Records excerpted from a collection:
^^^^
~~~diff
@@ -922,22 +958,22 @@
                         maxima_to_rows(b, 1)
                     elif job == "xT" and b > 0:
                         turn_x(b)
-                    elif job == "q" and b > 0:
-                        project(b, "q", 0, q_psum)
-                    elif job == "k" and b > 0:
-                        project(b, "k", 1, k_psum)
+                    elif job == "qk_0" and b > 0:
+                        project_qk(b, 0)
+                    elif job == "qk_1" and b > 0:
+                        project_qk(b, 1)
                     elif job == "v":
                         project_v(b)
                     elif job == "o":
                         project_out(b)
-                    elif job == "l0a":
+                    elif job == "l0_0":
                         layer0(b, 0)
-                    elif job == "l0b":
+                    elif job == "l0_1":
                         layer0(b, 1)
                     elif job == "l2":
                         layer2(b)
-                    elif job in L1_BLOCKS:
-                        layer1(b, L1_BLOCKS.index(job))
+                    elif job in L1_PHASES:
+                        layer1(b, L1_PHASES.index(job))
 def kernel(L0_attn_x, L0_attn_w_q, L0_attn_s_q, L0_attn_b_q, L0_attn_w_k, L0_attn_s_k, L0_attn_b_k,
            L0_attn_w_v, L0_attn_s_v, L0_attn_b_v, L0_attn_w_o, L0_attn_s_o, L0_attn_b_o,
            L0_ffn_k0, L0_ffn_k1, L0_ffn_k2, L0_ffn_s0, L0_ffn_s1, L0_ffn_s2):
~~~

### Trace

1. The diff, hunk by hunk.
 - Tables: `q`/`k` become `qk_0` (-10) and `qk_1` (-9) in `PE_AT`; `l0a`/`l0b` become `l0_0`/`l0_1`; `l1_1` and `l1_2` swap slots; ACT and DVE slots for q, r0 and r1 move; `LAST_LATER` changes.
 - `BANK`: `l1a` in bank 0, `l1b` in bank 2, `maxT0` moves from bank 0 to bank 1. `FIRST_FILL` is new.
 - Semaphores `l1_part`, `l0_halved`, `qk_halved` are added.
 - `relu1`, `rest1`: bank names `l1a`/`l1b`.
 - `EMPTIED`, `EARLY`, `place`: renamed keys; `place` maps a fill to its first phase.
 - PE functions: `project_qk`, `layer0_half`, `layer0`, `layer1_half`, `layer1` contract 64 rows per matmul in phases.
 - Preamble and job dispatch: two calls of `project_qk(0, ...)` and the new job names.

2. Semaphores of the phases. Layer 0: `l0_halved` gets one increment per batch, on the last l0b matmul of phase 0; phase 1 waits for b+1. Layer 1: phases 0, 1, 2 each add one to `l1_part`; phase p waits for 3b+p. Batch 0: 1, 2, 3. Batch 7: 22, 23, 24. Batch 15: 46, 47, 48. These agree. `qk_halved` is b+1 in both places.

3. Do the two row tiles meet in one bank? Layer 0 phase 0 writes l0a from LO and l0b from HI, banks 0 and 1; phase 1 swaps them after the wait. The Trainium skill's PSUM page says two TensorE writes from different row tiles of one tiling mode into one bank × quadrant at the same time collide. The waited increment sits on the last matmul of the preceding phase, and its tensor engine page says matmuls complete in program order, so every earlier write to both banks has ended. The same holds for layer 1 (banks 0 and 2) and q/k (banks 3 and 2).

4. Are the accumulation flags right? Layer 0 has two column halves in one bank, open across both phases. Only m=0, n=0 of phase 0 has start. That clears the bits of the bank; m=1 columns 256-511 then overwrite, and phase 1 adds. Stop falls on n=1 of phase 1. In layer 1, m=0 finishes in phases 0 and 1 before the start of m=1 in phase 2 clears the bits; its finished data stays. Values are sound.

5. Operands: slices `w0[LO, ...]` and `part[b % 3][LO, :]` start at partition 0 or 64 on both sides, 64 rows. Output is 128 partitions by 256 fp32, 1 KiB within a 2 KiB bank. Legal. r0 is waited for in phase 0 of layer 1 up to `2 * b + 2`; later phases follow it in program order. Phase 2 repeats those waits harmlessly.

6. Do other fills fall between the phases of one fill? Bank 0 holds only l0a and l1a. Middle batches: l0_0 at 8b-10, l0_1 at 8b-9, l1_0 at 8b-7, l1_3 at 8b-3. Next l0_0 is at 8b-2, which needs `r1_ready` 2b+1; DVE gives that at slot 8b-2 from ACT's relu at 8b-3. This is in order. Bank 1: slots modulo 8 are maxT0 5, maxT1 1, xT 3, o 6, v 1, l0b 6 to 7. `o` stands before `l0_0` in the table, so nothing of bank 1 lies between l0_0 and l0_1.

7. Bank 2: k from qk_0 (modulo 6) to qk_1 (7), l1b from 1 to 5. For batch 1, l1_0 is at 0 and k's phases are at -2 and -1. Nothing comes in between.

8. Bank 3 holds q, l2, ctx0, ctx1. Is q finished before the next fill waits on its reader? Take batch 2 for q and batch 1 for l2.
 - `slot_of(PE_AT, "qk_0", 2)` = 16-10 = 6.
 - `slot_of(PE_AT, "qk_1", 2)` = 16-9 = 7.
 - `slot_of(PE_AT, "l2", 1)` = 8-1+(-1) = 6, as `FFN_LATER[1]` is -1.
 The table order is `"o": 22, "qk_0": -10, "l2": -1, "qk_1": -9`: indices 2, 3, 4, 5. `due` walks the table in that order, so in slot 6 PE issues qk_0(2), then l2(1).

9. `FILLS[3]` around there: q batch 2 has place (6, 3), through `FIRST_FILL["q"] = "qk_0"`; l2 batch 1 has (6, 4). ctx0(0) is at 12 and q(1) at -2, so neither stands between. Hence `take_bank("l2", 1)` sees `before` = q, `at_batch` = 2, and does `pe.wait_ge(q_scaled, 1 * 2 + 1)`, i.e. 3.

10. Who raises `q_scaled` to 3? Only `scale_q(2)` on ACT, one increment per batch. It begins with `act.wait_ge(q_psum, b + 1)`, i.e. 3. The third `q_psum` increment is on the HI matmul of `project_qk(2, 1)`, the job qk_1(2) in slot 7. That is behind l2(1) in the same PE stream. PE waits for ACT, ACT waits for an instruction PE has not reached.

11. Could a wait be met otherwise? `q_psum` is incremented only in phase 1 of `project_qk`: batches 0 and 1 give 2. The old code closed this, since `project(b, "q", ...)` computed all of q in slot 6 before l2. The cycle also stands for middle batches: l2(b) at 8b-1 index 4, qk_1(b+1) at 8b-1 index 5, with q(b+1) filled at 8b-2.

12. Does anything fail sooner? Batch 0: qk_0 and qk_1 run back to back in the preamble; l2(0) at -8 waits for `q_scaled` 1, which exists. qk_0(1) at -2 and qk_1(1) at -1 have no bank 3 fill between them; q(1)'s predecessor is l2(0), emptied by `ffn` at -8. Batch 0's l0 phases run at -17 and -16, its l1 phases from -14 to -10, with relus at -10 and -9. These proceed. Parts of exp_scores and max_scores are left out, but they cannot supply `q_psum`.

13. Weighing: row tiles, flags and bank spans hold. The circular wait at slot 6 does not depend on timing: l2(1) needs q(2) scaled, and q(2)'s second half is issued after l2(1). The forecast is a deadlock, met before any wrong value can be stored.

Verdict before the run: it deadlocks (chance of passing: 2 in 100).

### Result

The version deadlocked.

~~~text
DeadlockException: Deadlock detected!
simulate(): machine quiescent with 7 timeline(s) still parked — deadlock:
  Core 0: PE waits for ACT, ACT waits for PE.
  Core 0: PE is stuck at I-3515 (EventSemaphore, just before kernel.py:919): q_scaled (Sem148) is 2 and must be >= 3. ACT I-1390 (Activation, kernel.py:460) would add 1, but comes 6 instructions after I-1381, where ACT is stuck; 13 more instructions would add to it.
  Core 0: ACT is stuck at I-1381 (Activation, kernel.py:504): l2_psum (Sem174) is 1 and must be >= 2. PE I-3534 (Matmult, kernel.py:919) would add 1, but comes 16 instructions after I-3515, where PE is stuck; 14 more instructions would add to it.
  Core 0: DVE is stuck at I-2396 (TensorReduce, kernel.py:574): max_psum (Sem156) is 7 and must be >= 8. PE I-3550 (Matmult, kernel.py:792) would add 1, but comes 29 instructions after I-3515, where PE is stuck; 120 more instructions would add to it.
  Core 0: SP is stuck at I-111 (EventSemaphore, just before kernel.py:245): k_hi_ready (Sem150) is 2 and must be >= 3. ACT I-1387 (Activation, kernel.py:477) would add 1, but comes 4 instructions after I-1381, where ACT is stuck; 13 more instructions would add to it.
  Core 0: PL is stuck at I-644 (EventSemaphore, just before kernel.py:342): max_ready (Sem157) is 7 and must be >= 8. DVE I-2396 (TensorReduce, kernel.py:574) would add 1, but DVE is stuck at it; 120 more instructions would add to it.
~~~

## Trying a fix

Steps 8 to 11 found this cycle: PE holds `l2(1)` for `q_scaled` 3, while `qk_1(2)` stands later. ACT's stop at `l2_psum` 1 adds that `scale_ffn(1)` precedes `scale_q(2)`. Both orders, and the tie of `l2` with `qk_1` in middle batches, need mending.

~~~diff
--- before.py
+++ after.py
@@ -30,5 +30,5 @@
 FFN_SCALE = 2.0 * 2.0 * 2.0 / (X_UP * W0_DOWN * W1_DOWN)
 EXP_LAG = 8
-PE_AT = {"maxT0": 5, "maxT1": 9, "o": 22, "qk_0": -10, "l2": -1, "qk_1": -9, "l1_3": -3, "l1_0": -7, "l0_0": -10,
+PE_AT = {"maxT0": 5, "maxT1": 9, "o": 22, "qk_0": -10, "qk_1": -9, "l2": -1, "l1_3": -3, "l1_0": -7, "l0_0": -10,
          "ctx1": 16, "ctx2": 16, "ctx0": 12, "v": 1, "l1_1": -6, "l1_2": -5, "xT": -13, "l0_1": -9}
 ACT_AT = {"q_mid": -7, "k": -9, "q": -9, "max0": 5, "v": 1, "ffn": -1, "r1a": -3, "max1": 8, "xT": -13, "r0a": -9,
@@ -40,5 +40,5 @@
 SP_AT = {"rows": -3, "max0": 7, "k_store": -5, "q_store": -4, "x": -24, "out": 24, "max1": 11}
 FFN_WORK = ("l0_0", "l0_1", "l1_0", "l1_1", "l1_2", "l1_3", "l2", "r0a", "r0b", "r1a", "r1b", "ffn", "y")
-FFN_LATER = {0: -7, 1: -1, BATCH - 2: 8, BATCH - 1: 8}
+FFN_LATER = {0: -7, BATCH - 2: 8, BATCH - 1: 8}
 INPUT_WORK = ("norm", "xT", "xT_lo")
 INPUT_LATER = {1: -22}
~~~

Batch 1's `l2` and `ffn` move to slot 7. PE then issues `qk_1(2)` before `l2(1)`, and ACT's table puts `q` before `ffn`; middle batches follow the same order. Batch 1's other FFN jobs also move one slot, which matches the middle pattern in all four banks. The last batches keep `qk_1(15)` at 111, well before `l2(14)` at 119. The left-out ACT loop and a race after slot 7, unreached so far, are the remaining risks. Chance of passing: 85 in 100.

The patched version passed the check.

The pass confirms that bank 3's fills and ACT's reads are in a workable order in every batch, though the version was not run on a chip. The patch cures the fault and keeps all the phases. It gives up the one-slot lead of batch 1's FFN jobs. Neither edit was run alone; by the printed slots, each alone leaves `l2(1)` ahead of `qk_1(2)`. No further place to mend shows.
^^^^
**DIRECTIONS FOR THIS TASK:**
Every line of the records above where the string "Semaphores" is found should be copied.

**RESULT FOR THIS EXERCISE:**
 - Semaphores `l1_part`, `l0_halved`, `qk_halved` are added.
2. Semaphores of the phases. Layer 0: `l0_halved` gets one increment per batch, on the last l0b matmul of phase 0; phase 1 waits for b+1. Layer 1: phases 0, 1, 2 each add one to `l1_part`; phase p waits for 3b+p. Batch 0: 1, 2, 3. Batch 7: 22, 23, 24. Batch 15: 46, 47, 48. These agree. `qk_halved` is b+1 in both places.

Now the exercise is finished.